Dans ma maison sous terre

Elle avait fait passer un mot dans les rangs : « Sacha ou Maxime? ». J’avais mis un trait sous Maxime et j’avais fait passer le papier à ma voisine de droite. Stella c’était ma copine depuis le centre  aéré, celle avec qui je chantais « Dans ma maison sous terre » assise dans l’herbe. On ne l’avait pas revue de l’année scolaire. Sacha avait perdu sa maman quelques heures après sa naissance suite à une hémorragie et Stella était devenue maman de substitution à 17 ans.

C’est cet épisode là que j’avais en tête alors que j’écoutais le notaire lire mon testament à haute voix. ça faisait des semaines que je traînais à le faire et pourtant je pensais à la maman de Sacha et Stella.

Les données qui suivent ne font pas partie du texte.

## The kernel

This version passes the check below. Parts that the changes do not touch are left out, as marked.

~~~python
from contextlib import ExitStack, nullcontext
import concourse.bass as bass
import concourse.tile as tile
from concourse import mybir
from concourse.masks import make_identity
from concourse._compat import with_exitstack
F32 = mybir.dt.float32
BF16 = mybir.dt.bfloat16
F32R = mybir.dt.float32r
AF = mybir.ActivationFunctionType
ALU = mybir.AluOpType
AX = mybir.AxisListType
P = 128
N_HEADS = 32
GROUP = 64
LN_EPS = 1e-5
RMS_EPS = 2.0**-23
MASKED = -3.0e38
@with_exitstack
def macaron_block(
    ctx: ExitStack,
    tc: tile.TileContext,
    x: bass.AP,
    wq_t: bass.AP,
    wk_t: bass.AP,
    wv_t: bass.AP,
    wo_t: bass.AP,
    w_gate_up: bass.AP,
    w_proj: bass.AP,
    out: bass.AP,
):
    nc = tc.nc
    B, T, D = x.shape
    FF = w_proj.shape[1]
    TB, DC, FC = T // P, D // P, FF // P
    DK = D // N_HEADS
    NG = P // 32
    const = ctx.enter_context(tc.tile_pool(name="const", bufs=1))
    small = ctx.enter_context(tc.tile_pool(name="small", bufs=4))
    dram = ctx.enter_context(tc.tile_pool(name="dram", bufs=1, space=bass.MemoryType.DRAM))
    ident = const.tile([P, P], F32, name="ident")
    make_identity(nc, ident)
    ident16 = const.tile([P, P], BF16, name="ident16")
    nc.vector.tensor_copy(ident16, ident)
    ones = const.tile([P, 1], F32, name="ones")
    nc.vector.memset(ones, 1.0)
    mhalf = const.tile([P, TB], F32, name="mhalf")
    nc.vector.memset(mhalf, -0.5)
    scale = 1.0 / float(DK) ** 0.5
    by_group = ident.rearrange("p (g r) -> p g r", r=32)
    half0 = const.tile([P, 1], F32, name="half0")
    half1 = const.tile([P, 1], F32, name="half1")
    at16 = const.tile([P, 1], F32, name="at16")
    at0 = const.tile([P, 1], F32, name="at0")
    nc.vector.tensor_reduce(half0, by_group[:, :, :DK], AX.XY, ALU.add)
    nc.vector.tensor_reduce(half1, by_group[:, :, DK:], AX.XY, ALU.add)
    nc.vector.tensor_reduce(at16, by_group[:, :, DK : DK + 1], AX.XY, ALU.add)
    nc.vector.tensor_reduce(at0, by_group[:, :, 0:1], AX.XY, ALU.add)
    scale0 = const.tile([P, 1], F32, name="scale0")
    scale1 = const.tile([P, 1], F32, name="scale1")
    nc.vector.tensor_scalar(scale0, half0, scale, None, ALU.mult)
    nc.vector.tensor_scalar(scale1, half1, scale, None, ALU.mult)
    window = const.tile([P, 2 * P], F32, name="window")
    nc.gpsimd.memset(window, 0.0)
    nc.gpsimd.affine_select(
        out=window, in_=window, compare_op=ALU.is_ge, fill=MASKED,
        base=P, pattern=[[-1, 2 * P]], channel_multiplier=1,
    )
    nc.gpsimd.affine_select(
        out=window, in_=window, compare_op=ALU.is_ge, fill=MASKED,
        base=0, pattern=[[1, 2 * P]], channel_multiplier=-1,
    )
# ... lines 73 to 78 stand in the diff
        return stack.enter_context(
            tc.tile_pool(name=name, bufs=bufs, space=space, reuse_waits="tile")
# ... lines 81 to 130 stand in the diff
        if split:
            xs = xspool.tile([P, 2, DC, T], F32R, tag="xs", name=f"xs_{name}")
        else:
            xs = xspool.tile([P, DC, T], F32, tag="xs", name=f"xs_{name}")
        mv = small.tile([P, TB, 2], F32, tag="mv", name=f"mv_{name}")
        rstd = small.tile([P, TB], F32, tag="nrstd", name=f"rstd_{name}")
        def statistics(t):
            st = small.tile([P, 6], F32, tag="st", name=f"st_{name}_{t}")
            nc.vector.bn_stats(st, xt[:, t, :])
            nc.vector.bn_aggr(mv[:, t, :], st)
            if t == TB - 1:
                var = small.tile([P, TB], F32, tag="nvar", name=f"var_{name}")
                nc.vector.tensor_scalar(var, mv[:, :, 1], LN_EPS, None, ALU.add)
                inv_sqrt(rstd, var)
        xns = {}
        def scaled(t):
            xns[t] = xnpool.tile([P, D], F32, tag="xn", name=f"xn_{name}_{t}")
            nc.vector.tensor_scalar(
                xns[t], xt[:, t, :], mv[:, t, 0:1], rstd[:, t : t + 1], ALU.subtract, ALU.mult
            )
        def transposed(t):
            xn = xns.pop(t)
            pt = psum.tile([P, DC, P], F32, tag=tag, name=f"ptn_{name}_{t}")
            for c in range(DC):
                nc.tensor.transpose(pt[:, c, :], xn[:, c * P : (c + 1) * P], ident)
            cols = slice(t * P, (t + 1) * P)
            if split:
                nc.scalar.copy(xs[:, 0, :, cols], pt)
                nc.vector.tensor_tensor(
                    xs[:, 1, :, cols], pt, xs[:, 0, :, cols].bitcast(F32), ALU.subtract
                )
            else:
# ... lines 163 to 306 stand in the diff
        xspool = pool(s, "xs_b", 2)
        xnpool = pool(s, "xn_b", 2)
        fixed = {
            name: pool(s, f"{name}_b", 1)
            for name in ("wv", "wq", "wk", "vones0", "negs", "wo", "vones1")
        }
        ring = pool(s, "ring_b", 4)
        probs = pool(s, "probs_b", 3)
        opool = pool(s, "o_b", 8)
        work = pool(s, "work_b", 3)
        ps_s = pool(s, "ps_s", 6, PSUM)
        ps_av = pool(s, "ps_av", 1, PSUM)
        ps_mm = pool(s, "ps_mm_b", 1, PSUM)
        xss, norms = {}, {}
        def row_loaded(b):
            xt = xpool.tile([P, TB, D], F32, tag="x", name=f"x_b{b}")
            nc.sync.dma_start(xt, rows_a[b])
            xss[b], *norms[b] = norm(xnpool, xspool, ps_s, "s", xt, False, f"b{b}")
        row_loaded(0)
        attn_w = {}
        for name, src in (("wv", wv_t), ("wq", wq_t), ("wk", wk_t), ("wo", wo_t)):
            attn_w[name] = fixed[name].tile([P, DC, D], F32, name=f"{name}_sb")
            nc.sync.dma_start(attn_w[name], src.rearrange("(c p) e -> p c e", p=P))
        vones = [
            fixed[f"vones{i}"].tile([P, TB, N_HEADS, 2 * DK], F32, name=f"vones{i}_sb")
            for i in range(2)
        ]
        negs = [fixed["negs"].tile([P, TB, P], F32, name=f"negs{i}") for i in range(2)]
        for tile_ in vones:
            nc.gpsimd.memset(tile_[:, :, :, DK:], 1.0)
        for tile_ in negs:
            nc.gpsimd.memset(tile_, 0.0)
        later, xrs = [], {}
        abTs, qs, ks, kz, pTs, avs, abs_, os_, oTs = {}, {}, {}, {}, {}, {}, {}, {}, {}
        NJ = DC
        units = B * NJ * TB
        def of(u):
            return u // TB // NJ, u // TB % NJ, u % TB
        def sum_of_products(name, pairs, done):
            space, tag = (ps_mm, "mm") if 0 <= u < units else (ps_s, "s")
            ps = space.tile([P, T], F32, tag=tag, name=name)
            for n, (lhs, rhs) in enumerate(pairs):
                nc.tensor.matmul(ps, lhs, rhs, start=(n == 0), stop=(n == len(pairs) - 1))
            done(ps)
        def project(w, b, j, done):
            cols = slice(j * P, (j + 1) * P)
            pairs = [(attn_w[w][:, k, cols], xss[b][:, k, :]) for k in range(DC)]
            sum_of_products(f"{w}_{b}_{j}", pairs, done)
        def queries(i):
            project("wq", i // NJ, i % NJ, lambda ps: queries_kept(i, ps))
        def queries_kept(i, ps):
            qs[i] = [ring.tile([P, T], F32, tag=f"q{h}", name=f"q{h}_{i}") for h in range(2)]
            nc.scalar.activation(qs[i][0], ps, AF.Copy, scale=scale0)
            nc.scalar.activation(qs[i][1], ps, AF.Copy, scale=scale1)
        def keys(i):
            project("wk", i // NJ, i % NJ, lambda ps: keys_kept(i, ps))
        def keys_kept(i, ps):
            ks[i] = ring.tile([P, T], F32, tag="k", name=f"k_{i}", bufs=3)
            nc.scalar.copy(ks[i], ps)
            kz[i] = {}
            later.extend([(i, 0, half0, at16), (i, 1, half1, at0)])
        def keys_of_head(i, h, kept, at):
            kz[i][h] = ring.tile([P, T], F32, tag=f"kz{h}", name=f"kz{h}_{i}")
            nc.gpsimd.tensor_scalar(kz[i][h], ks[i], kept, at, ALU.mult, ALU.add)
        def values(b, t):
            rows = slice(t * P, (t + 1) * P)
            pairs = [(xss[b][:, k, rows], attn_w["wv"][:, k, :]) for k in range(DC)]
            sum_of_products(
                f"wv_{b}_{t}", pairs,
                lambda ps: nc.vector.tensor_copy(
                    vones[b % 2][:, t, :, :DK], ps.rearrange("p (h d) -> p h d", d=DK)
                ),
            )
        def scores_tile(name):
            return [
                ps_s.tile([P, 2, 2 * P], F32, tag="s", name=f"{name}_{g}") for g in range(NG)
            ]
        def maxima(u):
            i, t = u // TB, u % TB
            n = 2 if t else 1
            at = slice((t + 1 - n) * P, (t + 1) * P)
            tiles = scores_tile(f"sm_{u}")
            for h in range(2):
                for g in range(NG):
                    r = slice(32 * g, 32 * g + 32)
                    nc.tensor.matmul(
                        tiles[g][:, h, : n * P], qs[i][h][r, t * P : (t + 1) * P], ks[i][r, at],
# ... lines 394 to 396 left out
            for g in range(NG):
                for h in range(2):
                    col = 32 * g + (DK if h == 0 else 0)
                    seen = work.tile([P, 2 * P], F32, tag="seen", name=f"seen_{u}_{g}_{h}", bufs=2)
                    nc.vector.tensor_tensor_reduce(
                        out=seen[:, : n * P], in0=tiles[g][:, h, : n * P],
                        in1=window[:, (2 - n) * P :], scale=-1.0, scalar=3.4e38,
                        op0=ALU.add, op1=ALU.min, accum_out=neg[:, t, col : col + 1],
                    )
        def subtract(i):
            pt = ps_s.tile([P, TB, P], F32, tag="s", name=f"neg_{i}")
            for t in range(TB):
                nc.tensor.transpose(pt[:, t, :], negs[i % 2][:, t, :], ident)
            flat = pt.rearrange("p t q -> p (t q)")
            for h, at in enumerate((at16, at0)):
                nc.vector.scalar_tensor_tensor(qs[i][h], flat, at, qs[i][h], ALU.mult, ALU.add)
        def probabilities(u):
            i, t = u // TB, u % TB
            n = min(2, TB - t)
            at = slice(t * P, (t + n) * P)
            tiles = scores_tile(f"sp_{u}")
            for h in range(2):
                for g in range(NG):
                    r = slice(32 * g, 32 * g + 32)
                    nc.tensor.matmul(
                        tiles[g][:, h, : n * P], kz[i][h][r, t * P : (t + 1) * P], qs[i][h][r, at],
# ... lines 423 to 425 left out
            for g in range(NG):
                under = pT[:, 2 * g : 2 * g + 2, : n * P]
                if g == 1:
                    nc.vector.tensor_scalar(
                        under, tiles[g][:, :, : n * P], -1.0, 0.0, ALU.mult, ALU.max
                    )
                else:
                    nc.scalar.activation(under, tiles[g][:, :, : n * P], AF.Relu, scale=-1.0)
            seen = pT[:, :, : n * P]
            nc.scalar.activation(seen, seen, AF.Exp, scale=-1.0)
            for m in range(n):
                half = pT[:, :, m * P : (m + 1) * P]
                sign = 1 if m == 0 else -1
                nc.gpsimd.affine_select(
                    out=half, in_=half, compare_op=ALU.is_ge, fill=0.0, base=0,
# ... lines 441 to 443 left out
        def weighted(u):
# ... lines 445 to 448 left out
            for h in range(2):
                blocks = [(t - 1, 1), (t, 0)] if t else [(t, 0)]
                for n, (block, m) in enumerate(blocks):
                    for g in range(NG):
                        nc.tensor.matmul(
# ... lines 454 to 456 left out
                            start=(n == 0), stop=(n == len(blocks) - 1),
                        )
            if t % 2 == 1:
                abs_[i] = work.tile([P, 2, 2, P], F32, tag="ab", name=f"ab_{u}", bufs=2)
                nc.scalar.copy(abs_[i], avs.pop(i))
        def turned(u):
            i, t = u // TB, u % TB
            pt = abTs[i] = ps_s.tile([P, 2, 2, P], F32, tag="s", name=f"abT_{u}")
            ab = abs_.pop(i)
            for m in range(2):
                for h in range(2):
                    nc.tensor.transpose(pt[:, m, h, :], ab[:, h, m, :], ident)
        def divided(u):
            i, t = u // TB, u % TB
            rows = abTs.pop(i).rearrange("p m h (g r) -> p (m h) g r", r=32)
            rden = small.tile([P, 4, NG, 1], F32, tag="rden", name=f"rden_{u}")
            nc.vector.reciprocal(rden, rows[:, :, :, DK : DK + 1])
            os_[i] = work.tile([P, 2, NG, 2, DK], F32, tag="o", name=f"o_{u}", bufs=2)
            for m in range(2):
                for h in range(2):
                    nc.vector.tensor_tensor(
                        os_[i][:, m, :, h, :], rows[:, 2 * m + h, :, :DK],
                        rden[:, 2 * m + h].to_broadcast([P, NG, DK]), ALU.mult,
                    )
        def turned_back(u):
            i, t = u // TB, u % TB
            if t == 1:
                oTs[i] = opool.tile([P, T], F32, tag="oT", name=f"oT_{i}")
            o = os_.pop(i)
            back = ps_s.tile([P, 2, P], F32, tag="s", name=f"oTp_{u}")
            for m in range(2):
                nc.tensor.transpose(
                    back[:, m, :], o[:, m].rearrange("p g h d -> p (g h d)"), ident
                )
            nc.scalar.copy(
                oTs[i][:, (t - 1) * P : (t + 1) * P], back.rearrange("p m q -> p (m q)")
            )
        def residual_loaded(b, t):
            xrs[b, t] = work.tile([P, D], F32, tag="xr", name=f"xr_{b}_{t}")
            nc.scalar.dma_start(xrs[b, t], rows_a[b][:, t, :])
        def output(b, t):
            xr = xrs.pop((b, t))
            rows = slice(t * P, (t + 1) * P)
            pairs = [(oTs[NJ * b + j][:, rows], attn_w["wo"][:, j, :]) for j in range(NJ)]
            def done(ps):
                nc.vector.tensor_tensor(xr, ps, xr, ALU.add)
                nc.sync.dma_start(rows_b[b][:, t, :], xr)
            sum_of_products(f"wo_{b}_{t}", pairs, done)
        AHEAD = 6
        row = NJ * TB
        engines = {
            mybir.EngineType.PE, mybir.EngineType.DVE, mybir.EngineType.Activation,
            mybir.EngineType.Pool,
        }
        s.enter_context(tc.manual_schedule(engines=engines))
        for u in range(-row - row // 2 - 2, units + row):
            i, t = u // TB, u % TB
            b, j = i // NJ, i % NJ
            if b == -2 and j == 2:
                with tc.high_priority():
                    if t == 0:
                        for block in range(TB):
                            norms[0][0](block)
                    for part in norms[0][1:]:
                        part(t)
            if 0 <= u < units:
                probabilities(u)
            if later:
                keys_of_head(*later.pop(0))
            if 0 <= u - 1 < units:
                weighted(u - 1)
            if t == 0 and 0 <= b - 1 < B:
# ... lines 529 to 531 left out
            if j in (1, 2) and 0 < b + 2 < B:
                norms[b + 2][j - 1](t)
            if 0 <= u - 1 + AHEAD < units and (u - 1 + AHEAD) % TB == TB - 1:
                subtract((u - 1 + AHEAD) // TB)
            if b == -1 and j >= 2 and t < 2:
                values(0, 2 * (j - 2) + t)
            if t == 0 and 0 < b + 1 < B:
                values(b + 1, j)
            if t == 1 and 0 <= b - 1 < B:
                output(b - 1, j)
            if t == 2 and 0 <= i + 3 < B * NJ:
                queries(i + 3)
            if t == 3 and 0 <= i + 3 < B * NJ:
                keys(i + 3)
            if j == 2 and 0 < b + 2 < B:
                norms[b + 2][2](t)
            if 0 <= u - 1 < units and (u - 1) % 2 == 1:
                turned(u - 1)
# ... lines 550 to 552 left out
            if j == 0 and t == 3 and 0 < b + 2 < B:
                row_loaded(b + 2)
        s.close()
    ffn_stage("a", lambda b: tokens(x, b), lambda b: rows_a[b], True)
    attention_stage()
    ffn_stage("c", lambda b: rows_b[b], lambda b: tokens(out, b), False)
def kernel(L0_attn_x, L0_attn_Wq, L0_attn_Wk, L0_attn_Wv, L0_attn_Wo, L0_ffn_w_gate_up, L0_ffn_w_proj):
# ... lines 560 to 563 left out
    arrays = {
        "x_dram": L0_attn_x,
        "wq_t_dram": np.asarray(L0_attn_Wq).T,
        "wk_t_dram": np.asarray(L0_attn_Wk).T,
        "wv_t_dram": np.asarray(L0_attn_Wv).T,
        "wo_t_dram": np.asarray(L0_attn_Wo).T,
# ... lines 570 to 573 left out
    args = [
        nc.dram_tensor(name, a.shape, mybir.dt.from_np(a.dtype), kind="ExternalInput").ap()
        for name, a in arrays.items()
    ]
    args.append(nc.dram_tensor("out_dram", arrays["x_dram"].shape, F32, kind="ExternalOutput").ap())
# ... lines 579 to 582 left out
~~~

Quel risque que ça m’arrive : 1 chance sur 1000, 10 000, 100 000?  « Je soussignée Légo, Flora, Louise née à Aix en Provence le 12 mai 1979 pour le cas où je viendrais à décéder avant la majorité de ma fille à naître […] je désigne pour exercer les fonctions de tuteur ChérieLego… » . J’écoutais glacée au coeur de l’été mes propres mots sortir de sa bouche et ils me faisaient l’effet d’un arret de mort prononcé. N’était-ce pas bizarre, j’étais là pleine de vie, caressant mon ventre déformé par les coups de mon bébé, et voila qu’on me parle de mort.

« Dans le cas où le présent testament venait à être contesté, je nomme en conseil de famille… ». J’imaginais sans peine les débats, ma mère qui n’aurait aucun scrupule à demander la garde de notre fille et la couper de son autre maman et le conseil de famille censé défendre mes derniers souhaits. Le notaire n’a pas dit  « ils ont déjà le pacs, pourquoi viennent ils nous emmerder avec le mariage? », il savait lui. Il avait levé les yeux du testament et m’avait dit tristement : « vous savez cela ne garantit pas que le juge décide de l’appliquer ». Je le savais bien, j’avais haussé les épaules avec l’air de dire « mais que faire d’autre? ».

15 jours plus tard je perdais les eaux. Et je me suis dis que j’avais bien fait de ne pas traîner chez le notaire. Je ne craignais pas particulièrement la suite mais plutôt l’accouchement. Quelque chose que je ne pouvais pas maîtriser. Mais pour le moment je maîtrisais très bien. ChérieLégo me disait avec une pointe d’admiration qu’elle me trouvait formidable de calme, moi qui était habituellement nerveuse. En vrai je ne sentais pas grand chose mais je lui ai dis que je gérais et je soufflais de temps en temps pour le montrer, même si je ne sentais rien. Car c’est bien parfois d’être formidable. Et puis est venu le moment : la sage femme est entrée, elle a demandé à ChérieLégo comment elle voulait participer. Elle lui a répondu qu’elle voulait faire tout ce qui était possible. J’ai poussé pendant une demi heure sans succès. Et puis alors que j’étais en train de m’épuiser, la sage femme m’a dit « on y est go go, poussez ». Je me suis dis que c’était du flan parce qu’elle voyait que je fatiguais, puis ChérieLégo s’est exclamée : »je vois sa tête! ».  Tout est allé alors très vite, j’ai poussé une fois, deux fois, ChérieLégo avait saisit le bébé sous les épaules, l’avait sorti de mon corps et déposée sur ma peau en pleurant. ça y est nous étions à présent une famille…

Puis la puéricultrice a prit notre fille.

Elle m’a demandé : « Alors d’après vous, elle pèse combien? »

J’ai dit : 2.4 kg
Elle a dit : bravo !
J’ai dit : mon coeur bat trop vite.

ChérieLégo a demandé : c’est quoi tout ce sang?
La sage femme a répété deux fois : « Allez dans la pièce à côté avec votre bébé ».

J’ai vaguement pensé avant de m’évanouir que mon coeur allait me lâcher, que peut être j’allais mourir. Pas que je faisais une hémorragie. Comme la maman de Sacha.  Il n’y a pas eu de maison sous terre, de testament contesté, de bébé prit en otage et de conseil de famille. Juste un pauv’  testament qui ne sert à rien oublié dans un tiroir.